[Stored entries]
>>>
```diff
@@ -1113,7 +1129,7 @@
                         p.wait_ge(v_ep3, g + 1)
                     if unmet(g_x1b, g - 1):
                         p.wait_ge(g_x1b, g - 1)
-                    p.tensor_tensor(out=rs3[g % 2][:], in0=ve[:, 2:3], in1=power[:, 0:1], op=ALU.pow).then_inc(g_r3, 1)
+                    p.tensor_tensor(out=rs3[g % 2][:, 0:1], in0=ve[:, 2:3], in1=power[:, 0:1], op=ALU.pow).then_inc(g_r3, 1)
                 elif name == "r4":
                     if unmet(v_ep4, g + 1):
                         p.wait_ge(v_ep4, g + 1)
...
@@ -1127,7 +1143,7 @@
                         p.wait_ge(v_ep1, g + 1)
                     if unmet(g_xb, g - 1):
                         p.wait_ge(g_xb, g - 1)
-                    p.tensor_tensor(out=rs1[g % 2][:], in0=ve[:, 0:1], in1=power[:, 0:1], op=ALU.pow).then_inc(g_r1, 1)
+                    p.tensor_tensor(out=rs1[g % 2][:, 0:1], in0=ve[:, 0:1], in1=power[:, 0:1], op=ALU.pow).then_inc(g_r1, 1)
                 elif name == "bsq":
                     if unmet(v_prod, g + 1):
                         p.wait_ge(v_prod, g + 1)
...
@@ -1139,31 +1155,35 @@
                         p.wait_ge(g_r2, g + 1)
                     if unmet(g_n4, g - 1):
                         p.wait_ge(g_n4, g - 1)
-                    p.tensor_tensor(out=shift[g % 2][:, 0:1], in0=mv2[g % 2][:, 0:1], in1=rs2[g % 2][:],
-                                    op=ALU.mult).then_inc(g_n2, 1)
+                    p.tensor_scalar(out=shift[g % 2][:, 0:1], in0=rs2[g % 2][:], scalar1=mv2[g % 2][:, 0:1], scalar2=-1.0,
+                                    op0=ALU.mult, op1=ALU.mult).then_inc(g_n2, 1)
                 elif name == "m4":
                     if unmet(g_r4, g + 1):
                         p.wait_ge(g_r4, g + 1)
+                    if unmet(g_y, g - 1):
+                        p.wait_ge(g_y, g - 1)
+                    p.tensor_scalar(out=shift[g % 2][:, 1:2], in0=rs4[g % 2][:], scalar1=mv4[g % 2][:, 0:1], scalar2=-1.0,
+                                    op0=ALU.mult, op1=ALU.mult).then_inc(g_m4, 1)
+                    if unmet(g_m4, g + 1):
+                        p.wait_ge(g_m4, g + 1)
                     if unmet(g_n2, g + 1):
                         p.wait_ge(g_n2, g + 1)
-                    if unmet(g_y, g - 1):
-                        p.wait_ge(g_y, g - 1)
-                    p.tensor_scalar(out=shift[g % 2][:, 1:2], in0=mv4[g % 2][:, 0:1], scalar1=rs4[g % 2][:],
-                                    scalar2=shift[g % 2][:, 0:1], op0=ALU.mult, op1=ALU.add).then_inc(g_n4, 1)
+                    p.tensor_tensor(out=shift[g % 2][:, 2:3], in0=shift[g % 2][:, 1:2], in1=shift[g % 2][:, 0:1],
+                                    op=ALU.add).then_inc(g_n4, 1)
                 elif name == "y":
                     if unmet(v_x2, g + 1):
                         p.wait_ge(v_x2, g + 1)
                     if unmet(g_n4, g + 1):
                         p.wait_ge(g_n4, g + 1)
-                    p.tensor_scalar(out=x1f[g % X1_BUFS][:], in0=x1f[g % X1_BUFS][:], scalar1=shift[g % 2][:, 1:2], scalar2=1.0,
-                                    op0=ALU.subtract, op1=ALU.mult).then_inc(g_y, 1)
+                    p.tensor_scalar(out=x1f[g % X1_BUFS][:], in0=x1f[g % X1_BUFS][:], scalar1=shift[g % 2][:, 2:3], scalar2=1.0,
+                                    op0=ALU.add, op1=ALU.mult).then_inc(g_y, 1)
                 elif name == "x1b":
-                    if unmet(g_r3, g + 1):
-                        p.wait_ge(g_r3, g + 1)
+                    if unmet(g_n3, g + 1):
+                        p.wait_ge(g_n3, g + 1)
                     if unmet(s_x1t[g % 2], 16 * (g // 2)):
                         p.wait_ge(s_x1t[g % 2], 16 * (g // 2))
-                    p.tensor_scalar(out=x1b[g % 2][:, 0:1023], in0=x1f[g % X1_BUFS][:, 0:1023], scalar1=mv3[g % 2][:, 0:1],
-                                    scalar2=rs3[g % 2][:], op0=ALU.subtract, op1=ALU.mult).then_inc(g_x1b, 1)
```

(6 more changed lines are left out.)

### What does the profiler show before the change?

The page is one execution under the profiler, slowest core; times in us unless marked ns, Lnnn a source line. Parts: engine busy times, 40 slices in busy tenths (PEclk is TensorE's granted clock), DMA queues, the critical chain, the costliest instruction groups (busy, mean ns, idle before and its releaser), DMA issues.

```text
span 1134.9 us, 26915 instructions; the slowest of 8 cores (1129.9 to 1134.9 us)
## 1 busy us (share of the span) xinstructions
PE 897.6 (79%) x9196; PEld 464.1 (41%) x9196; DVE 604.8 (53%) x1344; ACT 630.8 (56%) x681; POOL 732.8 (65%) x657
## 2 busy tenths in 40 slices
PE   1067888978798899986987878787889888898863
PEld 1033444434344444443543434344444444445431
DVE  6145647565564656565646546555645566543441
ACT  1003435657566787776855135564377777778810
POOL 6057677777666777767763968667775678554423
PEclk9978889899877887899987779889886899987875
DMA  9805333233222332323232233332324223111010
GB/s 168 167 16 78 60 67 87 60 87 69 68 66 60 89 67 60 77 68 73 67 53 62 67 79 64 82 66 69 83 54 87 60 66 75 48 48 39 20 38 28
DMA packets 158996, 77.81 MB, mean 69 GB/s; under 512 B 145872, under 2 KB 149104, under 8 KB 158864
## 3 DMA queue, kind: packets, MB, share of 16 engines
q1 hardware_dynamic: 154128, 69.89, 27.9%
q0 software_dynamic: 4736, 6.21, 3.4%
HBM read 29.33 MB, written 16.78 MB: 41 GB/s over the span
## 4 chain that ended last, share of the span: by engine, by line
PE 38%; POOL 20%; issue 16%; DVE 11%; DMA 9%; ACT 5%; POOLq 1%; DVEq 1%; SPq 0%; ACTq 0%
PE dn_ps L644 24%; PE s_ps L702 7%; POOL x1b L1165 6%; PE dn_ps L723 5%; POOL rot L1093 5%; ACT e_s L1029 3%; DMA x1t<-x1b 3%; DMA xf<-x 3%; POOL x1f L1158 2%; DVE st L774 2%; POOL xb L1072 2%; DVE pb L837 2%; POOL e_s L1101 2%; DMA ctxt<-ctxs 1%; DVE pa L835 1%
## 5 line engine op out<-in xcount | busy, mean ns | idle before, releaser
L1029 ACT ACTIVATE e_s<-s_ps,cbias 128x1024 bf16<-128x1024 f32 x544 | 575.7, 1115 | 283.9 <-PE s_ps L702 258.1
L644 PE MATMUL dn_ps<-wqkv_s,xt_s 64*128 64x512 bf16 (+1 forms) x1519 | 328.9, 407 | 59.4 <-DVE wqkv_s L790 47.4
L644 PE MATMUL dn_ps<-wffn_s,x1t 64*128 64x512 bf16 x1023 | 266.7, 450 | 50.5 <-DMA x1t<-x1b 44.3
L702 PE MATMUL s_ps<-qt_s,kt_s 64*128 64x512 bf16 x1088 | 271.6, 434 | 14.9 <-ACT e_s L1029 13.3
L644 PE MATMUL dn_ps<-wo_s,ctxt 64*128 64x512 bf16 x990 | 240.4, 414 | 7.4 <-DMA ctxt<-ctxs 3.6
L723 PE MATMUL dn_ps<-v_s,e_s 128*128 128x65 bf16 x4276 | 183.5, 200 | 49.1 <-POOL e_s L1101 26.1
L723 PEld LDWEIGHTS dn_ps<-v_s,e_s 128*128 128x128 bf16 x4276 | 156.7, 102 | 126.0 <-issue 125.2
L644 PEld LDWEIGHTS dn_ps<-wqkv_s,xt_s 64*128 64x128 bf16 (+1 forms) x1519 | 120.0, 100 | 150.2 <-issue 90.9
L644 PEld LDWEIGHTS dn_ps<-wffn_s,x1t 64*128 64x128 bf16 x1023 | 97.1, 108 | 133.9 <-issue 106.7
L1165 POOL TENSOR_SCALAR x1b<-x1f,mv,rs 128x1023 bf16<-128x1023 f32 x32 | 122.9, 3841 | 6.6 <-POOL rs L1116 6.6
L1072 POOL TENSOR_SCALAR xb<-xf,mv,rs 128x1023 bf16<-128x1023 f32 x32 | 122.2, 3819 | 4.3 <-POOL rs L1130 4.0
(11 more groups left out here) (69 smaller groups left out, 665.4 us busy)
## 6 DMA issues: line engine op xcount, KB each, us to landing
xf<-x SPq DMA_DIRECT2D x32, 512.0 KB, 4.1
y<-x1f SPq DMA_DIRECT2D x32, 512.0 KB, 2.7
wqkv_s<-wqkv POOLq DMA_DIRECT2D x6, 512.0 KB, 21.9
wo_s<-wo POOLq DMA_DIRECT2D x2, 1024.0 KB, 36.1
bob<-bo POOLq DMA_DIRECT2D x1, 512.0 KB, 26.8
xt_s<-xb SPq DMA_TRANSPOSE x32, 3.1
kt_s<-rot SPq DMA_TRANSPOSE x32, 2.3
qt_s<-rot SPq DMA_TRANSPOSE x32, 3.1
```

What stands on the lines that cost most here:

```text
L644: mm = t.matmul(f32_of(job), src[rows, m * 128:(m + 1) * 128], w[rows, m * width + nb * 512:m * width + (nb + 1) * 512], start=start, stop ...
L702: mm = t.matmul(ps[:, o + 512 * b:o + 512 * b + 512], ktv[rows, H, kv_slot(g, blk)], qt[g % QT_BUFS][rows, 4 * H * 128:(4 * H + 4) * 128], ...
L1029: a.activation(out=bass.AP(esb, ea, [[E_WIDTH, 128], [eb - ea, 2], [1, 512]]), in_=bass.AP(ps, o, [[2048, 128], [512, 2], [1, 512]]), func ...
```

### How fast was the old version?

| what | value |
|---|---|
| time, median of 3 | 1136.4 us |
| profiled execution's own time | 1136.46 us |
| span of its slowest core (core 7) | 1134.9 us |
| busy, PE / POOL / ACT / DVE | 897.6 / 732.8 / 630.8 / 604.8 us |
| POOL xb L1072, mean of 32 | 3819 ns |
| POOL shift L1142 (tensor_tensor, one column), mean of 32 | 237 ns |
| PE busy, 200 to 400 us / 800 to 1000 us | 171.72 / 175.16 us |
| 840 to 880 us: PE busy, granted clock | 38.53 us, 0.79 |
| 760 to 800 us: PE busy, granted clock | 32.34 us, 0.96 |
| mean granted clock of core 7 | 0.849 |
<<<
→ EXERCISE GOAL: Look over the records above, and wherever a line contains the string "xcount", copy that line.

→ RESULT:
## 5 line engine op out<-in xcount | busy, mean ns | idle before, releaser
## 6 DMA issues: line engine op xcount, KB each, us to landing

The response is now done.